* Task description
If a line in the data below contains "because", copy it.

Source information section start

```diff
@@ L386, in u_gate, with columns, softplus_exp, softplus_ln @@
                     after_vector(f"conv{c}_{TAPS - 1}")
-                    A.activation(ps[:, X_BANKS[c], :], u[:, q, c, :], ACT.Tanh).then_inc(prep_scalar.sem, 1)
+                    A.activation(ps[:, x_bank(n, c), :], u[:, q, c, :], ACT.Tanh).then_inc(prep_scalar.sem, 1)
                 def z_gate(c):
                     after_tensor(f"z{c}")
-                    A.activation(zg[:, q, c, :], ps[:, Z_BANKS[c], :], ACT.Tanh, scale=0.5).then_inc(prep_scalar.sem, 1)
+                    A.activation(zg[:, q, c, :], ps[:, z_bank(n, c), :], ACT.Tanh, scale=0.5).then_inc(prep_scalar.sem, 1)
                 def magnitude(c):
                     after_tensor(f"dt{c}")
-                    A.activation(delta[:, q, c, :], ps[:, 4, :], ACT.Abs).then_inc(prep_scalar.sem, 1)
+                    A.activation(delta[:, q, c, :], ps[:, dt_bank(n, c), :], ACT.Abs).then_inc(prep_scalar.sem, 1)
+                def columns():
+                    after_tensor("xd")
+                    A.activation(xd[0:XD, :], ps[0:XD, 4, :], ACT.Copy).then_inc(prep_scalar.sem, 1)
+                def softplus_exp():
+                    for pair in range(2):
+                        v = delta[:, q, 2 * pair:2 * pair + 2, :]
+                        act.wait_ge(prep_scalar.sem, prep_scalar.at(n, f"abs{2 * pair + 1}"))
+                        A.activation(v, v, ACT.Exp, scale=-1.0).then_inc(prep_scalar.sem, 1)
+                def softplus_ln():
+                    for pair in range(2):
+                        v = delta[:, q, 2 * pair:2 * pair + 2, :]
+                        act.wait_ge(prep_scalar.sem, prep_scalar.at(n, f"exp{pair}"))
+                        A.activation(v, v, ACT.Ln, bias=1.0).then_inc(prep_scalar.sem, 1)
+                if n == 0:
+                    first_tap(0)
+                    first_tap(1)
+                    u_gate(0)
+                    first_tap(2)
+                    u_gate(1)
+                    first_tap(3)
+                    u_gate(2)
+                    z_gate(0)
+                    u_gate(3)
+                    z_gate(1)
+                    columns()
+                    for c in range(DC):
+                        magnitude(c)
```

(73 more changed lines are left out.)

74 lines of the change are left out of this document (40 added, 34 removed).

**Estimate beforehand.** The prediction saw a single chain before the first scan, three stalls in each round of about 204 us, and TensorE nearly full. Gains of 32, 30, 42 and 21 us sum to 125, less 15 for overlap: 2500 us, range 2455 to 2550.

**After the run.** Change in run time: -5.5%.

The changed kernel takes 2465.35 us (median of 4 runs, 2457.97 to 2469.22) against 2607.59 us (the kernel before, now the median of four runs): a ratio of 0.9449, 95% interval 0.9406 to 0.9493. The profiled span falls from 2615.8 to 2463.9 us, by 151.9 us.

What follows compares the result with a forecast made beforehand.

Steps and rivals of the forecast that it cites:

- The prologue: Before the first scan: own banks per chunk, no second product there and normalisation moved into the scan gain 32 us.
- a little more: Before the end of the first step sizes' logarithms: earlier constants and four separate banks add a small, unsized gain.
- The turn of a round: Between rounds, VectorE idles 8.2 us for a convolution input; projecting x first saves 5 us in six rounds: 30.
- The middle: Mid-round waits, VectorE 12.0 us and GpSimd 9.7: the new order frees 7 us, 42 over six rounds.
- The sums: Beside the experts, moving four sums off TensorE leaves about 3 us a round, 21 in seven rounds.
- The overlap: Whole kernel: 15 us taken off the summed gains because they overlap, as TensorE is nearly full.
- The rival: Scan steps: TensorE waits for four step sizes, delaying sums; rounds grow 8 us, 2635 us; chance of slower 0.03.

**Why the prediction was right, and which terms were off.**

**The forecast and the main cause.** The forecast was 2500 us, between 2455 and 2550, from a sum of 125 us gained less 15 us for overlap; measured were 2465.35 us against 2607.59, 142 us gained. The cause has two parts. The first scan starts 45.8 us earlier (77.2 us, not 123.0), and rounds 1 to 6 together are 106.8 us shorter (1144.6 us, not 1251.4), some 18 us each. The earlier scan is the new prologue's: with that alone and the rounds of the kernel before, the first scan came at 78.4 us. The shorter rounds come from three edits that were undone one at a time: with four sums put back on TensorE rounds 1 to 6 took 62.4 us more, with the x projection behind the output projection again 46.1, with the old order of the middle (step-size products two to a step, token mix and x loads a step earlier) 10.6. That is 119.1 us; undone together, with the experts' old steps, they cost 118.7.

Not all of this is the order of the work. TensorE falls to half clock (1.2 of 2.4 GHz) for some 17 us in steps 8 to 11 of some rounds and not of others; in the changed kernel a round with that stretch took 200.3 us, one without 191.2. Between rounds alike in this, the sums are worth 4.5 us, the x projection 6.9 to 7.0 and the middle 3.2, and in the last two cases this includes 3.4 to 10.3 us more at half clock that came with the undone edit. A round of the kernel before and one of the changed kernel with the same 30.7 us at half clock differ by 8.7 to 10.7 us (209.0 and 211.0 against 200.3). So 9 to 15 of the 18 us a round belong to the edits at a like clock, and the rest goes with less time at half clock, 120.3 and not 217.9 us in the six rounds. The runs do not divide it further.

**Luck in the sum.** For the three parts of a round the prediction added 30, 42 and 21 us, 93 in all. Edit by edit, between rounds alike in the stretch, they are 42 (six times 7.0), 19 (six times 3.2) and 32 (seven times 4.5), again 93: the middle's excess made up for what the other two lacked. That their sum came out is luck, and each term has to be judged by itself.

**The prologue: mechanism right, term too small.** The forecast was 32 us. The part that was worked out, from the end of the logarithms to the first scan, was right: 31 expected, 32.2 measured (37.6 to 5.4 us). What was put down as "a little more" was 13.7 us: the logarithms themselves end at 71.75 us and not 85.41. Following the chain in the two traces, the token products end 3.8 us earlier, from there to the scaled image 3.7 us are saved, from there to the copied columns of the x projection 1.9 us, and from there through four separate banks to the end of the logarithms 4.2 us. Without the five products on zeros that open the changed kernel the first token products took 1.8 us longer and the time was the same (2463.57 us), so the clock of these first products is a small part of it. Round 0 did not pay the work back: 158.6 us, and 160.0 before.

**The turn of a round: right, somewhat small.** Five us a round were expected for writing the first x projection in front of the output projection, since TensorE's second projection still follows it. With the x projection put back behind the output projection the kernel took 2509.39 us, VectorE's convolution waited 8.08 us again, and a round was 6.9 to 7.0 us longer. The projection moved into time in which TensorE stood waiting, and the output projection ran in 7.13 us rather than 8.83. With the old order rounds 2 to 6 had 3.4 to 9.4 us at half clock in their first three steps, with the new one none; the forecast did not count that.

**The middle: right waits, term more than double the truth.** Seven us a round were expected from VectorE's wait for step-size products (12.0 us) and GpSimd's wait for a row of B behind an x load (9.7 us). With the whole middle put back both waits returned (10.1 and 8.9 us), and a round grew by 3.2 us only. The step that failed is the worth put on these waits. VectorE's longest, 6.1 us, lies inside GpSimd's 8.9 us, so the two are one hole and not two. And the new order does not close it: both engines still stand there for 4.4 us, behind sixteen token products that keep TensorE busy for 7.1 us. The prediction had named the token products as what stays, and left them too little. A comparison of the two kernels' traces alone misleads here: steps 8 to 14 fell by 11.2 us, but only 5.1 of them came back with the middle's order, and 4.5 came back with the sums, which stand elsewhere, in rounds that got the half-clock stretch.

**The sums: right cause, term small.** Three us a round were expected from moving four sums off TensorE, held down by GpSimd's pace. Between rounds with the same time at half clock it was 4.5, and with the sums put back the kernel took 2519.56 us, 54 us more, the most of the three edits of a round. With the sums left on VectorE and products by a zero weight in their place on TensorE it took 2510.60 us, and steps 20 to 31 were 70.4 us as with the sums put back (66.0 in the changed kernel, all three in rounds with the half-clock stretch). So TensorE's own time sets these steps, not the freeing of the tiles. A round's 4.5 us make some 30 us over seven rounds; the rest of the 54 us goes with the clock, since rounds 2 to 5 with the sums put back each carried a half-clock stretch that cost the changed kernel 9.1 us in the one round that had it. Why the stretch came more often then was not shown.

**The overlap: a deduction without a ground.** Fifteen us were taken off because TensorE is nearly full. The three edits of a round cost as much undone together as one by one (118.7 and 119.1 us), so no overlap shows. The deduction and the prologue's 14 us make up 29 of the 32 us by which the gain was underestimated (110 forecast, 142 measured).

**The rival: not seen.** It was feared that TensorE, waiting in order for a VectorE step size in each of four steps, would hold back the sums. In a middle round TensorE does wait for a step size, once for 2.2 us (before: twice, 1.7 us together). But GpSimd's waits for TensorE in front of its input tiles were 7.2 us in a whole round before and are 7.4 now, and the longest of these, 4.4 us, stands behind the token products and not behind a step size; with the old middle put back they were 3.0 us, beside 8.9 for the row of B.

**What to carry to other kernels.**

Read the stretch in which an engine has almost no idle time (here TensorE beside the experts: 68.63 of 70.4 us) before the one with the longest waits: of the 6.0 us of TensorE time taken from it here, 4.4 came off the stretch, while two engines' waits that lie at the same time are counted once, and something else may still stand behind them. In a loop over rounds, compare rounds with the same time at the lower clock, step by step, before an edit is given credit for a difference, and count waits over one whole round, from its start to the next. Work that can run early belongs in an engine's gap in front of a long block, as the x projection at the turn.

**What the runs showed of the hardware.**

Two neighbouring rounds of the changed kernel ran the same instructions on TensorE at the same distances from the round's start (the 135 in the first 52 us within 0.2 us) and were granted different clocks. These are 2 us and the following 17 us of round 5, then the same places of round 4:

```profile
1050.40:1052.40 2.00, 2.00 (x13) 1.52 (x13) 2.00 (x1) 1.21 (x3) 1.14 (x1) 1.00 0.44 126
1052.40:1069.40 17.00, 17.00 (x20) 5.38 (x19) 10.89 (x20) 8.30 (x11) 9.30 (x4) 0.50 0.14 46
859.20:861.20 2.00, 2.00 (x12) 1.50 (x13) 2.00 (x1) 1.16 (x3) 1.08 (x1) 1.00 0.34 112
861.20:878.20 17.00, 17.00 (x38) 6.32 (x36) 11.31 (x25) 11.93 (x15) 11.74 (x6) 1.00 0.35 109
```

Source information section end

* Answer to this exercise
- The overlap: Whole kernel: 15 us taken off the summed gains because they overlap, as TensorE is nearly full.
**The overlap: a deduction without a ground.** Fifteen us were taken off because TensorE is nearly full. The three edits of a round cost as much undone together as one by one (118.7 and 119.1 us), so no overlap shows. The deduction and the prologue's 14 us make up 29 of the 32 us by which the gain was underestimated (110 forecast, 142 measured).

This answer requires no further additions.